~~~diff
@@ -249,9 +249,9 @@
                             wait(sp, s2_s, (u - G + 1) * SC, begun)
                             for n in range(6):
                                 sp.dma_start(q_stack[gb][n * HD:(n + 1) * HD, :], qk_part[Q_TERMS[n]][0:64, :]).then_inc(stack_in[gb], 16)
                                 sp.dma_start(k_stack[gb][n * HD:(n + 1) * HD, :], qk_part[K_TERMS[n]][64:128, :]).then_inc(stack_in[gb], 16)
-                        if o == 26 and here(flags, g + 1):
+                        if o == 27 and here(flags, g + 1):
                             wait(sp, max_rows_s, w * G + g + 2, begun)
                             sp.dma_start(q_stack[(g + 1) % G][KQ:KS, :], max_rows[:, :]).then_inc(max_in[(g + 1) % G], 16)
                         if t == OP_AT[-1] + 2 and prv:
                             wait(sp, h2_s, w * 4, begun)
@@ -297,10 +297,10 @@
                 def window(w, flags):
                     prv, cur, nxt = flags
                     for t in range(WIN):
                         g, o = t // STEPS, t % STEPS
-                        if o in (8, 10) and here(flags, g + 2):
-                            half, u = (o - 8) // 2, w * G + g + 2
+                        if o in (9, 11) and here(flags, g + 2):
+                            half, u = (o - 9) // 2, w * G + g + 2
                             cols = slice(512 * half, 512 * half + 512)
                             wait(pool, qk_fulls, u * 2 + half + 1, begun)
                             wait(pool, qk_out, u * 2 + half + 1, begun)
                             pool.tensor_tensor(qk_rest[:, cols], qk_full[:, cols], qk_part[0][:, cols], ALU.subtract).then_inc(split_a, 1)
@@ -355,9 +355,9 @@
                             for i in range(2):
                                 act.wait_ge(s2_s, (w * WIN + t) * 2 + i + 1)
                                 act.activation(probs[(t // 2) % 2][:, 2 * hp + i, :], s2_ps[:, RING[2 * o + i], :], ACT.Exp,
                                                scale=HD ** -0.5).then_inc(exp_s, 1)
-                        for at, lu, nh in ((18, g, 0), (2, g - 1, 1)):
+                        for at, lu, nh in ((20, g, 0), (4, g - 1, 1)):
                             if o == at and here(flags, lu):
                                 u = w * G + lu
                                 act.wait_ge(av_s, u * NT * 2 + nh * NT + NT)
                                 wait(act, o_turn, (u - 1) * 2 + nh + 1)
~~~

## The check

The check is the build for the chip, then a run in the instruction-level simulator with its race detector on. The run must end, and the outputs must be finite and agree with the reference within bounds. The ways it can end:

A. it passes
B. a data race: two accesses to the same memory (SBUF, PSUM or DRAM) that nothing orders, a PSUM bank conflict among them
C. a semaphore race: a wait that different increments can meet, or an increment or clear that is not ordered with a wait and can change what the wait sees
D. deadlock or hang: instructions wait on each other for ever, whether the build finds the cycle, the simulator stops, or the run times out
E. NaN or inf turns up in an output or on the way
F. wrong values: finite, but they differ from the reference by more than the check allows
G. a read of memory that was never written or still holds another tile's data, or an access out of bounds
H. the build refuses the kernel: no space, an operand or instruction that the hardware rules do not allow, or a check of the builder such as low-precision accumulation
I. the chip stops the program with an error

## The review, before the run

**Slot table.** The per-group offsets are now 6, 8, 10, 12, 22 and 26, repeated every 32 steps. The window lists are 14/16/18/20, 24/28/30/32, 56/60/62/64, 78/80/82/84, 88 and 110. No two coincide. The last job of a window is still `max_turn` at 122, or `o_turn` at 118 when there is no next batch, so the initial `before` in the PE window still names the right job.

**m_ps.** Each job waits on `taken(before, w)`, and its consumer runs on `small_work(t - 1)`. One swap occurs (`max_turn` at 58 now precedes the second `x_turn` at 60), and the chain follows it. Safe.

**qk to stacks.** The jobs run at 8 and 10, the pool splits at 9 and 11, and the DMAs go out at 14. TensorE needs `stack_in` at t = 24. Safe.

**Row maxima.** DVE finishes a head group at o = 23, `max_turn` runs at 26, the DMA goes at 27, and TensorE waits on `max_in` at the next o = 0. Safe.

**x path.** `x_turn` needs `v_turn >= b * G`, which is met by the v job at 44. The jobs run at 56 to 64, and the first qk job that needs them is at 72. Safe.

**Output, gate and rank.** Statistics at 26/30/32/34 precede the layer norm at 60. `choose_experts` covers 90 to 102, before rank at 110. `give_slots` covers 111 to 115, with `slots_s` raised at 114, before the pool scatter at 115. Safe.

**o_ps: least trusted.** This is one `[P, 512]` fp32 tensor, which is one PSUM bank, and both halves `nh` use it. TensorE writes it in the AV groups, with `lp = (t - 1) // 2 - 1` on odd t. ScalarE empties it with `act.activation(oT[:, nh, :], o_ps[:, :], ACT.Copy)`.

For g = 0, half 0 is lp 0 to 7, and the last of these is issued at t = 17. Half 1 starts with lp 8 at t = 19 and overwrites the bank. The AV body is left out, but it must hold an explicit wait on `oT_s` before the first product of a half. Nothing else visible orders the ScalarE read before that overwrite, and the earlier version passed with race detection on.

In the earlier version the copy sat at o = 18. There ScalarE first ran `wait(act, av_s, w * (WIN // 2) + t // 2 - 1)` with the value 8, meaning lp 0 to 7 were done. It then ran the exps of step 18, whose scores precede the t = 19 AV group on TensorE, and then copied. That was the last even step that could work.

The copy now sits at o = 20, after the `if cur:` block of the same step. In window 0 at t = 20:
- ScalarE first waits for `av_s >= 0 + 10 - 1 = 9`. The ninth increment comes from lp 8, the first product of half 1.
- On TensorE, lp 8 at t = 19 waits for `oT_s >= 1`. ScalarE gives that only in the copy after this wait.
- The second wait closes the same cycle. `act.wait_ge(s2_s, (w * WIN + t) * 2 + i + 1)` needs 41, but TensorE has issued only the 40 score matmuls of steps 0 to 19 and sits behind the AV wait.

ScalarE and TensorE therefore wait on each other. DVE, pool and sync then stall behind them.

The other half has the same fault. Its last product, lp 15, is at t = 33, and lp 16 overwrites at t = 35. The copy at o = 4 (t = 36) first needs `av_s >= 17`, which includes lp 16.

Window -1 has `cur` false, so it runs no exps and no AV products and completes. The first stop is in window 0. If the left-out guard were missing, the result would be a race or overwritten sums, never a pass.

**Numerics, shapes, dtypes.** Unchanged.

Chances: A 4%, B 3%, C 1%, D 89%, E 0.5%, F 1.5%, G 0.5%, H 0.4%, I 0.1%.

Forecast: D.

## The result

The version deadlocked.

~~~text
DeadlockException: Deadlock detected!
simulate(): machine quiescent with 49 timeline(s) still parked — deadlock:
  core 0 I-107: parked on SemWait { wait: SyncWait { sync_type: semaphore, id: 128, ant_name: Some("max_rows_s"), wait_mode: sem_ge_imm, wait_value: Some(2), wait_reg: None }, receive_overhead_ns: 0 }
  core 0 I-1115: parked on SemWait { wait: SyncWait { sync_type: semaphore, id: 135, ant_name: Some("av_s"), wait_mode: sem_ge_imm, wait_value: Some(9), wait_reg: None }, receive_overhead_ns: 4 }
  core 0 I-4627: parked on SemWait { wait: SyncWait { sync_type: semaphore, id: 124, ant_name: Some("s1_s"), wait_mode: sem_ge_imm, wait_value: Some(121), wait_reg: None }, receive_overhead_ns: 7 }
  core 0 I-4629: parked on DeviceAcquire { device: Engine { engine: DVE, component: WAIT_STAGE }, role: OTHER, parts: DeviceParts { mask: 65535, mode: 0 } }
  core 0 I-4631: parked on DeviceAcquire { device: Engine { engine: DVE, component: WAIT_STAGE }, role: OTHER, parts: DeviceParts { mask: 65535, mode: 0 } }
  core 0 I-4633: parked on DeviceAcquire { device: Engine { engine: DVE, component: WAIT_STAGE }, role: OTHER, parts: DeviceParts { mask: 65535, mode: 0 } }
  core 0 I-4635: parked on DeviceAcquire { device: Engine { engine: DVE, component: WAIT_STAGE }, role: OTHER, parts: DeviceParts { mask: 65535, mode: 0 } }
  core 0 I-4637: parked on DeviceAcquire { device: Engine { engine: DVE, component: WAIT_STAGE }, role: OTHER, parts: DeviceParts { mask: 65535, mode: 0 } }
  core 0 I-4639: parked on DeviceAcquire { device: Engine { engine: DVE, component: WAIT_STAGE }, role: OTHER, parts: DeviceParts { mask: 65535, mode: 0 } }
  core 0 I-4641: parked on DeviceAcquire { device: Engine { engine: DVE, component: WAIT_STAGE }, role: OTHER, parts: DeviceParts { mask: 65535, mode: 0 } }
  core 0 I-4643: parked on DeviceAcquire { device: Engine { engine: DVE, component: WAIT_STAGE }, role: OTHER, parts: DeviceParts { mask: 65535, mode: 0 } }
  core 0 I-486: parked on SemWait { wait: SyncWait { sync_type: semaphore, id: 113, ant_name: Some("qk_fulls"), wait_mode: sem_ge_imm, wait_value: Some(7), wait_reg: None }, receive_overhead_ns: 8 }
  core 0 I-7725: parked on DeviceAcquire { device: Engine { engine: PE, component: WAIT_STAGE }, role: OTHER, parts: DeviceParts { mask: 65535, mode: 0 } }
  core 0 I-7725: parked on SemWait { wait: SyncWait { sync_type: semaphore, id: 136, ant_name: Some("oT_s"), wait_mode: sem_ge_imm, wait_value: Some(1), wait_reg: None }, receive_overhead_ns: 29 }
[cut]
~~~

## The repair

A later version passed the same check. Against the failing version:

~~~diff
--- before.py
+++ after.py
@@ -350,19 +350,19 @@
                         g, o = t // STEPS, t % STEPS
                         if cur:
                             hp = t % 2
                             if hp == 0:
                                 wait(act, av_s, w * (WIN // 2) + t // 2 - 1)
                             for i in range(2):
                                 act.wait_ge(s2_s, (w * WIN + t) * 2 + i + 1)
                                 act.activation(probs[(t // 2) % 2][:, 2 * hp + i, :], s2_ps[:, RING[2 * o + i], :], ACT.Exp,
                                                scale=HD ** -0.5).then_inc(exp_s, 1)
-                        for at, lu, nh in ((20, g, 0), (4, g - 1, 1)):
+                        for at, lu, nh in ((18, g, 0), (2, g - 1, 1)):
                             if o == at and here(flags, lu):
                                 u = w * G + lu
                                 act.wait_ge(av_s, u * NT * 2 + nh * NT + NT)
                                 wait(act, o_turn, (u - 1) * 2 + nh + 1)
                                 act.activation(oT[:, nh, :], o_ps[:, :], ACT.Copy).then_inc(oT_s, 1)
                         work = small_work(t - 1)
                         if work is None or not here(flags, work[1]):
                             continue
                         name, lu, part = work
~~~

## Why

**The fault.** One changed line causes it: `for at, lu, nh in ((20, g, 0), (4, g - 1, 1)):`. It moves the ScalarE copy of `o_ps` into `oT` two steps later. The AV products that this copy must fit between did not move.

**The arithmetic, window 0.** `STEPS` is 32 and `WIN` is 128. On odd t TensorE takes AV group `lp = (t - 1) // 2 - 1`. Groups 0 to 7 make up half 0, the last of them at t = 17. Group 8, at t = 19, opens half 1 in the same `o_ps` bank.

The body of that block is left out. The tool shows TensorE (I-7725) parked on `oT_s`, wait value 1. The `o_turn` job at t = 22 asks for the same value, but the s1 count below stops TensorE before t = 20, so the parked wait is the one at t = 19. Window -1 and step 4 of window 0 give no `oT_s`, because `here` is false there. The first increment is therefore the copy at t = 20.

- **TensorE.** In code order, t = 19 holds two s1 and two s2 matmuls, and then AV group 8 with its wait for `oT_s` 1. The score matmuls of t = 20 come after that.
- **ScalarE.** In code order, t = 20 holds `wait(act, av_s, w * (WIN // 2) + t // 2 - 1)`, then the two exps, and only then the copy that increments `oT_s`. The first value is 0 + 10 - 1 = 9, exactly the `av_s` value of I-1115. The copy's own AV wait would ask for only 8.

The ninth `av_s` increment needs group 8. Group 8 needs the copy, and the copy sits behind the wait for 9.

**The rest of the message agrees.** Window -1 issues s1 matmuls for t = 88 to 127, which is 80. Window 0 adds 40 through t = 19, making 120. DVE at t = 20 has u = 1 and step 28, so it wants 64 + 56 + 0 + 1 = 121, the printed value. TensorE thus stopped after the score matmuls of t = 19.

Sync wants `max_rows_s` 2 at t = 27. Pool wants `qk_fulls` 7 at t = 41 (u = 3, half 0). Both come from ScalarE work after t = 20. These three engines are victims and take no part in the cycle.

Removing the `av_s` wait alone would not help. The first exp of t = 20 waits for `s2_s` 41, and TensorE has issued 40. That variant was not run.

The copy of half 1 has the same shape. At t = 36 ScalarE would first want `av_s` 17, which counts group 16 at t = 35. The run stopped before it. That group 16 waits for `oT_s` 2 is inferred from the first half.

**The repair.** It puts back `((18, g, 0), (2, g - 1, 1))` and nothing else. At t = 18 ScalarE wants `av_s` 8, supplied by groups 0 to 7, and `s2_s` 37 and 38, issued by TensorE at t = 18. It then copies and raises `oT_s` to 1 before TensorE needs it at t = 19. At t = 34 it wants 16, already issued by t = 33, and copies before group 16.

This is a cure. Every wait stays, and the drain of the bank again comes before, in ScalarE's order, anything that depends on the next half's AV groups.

● **WHAT IS BEING ASKED**: From the records above, extract exactly and only the lines that begin at the line with "Chances: A 4%, B" and stop after the line with "simulate(): machine quiescent".

● **ANSWER SECTION**:
Chances: A 4%, B 3%, C 1%, D 89%, E 0.5%, F 1.5%, G 0.5%, H 0.4%, I 0.1%.

Forecast: D.

## The result

The version deadlocked.

~~~text
DeadlockException: Deadlock detected!
simulate(): machine quiescent with 49 timeline(s) still parked — deadlock:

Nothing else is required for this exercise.